Oncafari is active at Pantanal ranches including Caiman, which operates a 24-suite luxury lodge year-round. Four other conservation initiatives are underway at the ranch, focusing on the anteater, hyacinth macaw (Anodorhynchus hyacinthinus), blue fronted parrot (Amazona aestiva), and tapir.
The idea of making Caiman a center of conservation projects was developed in the 1980s by the ranch’s owner, Roberto Klabin, an environmentally minded businessman and attorney. (See Q&A with Klabin—this issue.) In the first project, begun in 1998, the Hyacinth Macaw Institute, a Brazilian nonprofit, set up a field station in Caiman. The institute’s efforts on behalf of the endangered bird in the Pantanal range from research and education to installation of artificial nests.
Conservation efforts broaden
The latest project to start up at Caiman was launched last year by the Tamanduá Institute, a nonprofit in various parts of the country to conserve anteaters, armadillos and sloths.
“Caiman is like an enormous, excellently conserved laboratory of wildlife that is a great place for study,” says Jorge Gallo, a biologist with the Tamanduá Institute. “The idea is to attract tourists with the conservation work.
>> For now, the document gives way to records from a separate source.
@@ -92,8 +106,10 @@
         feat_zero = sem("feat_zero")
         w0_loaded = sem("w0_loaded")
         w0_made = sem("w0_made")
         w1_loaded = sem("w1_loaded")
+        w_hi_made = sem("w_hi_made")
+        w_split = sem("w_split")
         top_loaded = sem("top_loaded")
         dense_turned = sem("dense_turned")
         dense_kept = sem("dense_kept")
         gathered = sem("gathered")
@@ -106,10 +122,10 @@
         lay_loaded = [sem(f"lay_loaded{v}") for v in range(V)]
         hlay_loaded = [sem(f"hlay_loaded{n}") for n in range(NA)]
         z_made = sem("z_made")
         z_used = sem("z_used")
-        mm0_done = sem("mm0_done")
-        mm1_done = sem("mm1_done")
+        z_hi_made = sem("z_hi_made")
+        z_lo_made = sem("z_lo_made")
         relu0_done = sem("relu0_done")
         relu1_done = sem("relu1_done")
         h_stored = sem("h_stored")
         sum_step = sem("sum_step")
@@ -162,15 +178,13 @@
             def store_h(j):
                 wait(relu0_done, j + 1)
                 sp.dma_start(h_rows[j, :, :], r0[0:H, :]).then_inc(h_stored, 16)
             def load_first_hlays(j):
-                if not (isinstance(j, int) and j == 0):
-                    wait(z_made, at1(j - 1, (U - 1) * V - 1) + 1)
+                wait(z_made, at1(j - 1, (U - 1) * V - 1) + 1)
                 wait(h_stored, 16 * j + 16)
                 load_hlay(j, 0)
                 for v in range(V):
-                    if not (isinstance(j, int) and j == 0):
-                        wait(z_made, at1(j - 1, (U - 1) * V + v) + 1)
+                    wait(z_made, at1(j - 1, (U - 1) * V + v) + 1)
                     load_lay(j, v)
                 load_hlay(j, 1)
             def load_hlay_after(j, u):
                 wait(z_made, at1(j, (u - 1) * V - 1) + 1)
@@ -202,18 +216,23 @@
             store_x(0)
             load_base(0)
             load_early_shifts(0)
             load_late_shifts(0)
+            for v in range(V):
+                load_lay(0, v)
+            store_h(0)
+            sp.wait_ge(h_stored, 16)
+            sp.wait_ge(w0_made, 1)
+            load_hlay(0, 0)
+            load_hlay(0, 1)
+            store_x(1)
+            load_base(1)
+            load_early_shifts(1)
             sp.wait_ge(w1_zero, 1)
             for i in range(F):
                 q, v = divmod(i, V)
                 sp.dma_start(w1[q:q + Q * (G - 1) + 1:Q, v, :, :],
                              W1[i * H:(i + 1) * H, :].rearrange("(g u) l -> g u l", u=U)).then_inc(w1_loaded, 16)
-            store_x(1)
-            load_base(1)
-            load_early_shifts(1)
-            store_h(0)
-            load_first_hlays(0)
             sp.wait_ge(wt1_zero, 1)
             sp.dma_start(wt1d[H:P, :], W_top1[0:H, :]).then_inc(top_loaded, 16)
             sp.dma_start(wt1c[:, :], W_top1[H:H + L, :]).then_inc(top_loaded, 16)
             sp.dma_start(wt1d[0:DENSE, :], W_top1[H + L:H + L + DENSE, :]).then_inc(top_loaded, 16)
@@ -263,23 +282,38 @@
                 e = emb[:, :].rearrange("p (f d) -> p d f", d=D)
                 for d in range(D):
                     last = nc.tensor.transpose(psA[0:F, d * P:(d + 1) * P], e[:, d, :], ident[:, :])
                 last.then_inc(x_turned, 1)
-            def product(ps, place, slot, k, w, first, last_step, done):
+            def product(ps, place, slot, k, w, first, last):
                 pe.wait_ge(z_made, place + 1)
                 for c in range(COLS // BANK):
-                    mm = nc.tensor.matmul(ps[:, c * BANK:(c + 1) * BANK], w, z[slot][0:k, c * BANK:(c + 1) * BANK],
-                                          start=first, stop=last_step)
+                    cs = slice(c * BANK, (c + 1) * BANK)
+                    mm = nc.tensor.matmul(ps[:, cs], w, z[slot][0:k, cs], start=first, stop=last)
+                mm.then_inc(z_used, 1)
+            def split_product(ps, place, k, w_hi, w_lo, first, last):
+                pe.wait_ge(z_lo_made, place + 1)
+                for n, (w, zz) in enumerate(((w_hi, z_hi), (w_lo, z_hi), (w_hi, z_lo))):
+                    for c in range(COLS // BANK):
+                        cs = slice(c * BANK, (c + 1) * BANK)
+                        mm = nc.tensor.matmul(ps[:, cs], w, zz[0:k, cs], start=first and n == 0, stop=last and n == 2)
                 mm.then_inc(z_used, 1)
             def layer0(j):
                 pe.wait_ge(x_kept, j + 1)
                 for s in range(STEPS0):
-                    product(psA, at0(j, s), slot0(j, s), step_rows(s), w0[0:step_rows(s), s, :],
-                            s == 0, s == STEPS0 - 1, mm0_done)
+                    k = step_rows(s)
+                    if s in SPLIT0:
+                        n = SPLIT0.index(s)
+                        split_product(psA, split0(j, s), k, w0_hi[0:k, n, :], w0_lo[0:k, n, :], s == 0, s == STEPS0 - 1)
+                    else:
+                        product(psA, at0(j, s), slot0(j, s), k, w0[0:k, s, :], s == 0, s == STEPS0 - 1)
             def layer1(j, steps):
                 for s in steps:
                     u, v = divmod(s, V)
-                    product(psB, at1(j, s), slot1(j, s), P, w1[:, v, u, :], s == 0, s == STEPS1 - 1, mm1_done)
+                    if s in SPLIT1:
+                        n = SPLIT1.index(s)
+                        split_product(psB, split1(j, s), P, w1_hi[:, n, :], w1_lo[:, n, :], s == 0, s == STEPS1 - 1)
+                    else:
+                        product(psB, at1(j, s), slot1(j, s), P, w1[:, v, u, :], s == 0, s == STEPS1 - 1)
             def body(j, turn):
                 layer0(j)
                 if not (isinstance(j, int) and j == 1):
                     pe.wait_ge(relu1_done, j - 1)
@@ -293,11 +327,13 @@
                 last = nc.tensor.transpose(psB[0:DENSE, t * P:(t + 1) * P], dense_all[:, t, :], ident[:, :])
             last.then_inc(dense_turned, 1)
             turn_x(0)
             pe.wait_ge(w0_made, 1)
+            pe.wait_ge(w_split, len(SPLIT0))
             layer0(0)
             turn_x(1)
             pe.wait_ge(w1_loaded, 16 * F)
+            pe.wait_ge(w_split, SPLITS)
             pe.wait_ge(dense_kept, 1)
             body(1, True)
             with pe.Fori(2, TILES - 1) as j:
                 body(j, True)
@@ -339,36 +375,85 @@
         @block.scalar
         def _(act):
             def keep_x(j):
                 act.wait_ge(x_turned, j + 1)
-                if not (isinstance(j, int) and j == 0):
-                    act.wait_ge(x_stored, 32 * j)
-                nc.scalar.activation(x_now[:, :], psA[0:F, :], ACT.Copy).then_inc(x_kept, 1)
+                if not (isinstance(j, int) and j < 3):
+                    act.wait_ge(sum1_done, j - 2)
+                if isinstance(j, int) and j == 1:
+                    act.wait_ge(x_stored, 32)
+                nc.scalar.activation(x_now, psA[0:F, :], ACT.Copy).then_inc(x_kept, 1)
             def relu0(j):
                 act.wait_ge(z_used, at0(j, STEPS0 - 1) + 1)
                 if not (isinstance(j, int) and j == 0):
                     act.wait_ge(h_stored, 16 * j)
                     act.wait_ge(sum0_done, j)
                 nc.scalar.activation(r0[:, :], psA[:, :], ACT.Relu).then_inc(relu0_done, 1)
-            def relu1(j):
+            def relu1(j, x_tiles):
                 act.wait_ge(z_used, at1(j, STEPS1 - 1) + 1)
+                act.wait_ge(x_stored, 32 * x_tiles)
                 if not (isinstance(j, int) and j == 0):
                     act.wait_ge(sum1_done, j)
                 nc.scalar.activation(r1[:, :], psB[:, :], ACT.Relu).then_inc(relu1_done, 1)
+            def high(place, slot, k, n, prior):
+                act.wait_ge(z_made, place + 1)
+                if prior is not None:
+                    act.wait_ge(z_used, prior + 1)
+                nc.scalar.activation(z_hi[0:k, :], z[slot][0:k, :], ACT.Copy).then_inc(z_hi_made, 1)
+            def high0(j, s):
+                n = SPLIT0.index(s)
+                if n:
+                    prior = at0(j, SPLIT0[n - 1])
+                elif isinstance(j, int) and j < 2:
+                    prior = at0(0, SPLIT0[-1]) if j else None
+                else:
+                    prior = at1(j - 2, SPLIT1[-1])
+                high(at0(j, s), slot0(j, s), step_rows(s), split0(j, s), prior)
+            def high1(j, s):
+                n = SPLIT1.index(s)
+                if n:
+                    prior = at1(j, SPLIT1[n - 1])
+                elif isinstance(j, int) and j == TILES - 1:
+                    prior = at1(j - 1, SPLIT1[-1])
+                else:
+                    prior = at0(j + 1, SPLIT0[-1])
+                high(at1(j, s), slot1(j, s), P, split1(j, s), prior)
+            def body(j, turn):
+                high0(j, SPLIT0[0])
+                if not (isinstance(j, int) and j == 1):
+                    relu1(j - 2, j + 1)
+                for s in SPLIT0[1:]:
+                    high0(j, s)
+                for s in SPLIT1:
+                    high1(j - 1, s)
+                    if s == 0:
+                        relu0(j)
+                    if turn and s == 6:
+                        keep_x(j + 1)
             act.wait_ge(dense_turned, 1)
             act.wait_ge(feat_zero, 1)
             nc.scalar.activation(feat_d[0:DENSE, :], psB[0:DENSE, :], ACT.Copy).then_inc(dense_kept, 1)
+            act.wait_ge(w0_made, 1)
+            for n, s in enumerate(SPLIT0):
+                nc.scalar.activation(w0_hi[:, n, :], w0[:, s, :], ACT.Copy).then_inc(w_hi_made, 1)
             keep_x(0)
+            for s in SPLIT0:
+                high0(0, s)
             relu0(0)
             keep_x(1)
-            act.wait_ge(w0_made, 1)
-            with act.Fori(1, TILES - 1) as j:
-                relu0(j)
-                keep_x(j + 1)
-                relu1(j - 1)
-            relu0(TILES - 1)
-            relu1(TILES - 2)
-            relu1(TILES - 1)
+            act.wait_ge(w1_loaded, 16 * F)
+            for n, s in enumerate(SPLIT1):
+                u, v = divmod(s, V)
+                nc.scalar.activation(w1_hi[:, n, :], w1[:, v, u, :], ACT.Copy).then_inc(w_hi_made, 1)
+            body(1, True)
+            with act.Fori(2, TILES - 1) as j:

Each nongovernmental organization at Caiman can organize fauna-observation tours and in this way raise funds for its work.”
Rafael Hoogesteijn, a longtime Pantanal researcher with expertise in feline predation of livestock, points out that because ranches also benefit from the influx of ecotourists, they have become keen supporters of conservation efforts.
“Today ecotourism is a very interesting source of income for ranch owners and is compatible with ranching,” Hoogesteijn, who since 1986 has served on the Cat Specialist Group of the International Union for the Conservation of Nature (IUCN), told EcoAméricas. “It also is an income source for people who earn a living as drivers or cooks and who, for this reason, are very zealous about preserving fauna.”
Adds Hoogesteijn: “Still, there continues to be a certain degree of conflict between cattle-ranching and jaguars, whose populations have grown since the 1980s, when hunting and international trade in [jaguar] skins were halted. That’s why we continue developing anti-predation strategies, among the most effective of which are electric fences. For the ranches that host tourists, income [from paying visitors] offsets the loss of livestock. For those that don’t have tourism, the jaguar remains a problem.”